◆ WORK INSTRUCTION ◆
Report every line in the listing that contains the string "goes".
(Beginning of SUPPLIED DATA)
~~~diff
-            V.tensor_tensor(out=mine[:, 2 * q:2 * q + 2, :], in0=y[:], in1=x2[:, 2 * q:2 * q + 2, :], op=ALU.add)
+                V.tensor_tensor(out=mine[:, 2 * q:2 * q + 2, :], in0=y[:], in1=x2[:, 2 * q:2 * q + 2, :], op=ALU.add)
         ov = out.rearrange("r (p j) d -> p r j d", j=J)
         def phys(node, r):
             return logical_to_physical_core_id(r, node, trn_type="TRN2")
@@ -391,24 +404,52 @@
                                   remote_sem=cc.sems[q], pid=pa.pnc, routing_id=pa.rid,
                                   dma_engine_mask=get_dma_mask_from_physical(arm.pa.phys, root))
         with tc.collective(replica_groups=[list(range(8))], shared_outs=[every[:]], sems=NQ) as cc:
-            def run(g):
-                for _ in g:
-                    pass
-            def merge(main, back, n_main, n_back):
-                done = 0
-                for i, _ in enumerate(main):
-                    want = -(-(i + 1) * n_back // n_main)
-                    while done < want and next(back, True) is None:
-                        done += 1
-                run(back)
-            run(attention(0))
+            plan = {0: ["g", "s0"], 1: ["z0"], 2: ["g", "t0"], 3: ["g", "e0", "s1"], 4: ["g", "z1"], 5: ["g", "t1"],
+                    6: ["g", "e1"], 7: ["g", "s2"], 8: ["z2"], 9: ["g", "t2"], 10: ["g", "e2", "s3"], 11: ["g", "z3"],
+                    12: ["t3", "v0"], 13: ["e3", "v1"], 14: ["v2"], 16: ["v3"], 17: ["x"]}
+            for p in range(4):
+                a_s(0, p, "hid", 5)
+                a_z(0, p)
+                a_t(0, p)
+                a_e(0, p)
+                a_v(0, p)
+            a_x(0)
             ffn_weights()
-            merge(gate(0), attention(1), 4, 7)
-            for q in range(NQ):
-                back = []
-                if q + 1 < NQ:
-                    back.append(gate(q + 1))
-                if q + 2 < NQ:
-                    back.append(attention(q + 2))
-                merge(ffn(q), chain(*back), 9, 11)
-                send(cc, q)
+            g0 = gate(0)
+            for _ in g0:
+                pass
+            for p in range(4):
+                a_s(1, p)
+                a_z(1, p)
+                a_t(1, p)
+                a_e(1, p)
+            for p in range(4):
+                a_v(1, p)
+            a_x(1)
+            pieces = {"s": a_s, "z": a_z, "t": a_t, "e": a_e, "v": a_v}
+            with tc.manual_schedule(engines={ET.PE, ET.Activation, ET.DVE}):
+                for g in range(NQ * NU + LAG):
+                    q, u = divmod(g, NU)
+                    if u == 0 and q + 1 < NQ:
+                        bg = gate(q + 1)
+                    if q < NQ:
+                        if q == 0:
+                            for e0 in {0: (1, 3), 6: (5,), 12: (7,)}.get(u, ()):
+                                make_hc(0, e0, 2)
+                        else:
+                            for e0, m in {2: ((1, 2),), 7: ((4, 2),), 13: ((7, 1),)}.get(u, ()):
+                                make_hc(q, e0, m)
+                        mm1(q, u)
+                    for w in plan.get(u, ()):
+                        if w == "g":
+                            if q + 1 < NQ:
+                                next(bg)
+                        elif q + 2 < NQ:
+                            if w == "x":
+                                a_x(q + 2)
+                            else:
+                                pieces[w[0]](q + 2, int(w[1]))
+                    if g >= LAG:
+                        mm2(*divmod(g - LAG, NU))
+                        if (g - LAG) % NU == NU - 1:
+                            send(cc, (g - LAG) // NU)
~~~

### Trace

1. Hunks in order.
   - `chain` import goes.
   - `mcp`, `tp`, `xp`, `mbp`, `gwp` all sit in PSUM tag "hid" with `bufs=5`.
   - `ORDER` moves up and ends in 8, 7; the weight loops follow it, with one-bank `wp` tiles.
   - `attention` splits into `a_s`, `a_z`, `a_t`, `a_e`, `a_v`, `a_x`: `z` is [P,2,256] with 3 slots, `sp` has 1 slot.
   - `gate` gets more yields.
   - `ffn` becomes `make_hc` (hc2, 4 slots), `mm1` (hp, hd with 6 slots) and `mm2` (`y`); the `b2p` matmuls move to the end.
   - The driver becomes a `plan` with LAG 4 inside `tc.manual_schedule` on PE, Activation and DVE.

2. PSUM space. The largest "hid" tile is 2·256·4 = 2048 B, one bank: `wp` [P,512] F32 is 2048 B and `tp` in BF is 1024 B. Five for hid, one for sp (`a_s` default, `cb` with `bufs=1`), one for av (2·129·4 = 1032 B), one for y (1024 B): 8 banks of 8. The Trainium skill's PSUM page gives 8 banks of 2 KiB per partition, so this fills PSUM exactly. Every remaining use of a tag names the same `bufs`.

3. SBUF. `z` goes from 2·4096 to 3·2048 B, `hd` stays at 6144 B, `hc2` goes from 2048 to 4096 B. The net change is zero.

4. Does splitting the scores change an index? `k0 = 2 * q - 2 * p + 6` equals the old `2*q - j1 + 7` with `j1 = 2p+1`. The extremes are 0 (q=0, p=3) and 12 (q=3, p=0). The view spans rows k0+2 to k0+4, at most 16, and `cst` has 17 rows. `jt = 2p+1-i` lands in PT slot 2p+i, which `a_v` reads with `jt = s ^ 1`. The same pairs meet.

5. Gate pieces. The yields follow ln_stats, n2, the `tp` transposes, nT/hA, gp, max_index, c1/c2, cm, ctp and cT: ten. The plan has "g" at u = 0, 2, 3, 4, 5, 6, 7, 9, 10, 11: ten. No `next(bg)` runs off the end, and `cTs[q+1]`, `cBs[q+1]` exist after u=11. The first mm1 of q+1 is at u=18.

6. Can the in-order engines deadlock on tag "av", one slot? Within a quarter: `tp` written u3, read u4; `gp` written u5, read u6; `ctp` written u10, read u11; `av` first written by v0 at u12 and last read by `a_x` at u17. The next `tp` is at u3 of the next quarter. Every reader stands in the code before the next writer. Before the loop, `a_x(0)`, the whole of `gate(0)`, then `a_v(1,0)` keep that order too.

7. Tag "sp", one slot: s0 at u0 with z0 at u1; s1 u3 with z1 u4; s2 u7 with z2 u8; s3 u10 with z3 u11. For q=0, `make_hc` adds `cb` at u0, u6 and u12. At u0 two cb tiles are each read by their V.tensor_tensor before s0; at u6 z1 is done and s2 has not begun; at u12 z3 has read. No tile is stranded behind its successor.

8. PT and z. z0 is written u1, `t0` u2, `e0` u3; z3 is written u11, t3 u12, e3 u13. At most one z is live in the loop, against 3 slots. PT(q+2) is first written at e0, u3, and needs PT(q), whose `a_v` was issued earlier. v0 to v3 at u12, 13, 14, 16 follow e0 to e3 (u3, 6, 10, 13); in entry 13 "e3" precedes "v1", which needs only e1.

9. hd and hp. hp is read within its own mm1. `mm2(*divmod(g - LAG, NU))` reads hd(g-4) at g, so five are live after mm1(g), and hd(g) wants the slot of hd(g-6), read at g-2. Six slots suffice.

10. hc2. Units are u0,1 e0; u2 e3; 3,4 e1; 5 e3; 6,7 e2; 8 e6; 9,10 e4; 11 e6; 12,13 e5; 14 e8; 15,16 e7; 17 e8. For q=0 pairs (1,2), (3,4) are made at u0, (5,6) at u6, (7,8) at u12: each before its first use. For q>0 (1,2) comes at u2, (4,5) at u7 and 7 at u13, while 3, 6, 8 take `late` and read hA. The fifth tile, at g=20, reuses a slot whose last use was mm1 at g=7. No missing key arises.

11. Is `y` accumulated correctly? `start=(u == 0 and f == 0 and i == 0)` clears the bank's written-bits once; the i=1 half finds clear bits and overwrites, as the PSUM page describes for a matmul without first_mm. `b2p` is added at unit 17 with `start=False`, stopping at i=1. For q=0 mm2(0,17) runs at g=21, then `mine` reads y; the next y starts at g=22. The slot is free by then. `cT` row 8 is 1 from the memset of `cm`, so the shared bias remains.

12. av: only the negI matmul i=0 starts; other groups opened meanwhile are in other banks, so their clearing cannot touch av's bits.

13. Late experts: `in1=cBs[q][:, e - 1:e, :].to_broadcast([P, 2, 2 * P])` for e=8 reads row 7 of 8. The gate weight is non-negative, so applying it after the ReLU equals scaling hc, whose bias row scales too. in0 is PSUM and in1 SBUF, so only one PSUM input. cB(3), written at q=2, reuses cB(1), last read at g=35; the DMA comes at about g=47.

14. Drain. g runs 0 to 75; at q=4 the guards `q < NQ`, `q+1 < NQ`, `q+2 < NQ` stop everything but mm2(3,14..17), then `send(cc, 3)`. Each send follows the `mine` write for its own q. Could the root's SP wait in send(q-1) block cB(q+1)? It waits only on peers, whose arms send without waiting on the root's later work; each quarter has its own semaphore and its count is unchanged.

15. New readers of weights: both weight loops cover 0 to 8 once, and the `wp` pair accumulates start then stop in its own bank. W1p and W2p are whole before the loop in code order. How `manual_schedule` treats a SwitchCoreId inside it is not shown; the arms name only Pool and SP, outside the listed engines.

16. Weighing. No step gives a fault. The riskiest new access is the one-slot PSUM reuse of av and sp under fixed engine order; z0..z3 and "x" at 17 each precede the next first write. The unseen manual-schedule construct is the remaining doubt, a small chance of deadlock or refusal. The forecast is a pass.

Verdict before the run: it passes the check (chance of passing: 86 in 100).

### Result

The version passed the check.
(End of SUPPLIED DATA)
◆ YOUR SOLUTION ◆
   - `chain` import goes.
3. SBUF. `z` goes from 2·4096 to 3·2048 B, `hd` stays at 6144 B, `hc2` goes from 2048 to 4096 B. The net change is zero.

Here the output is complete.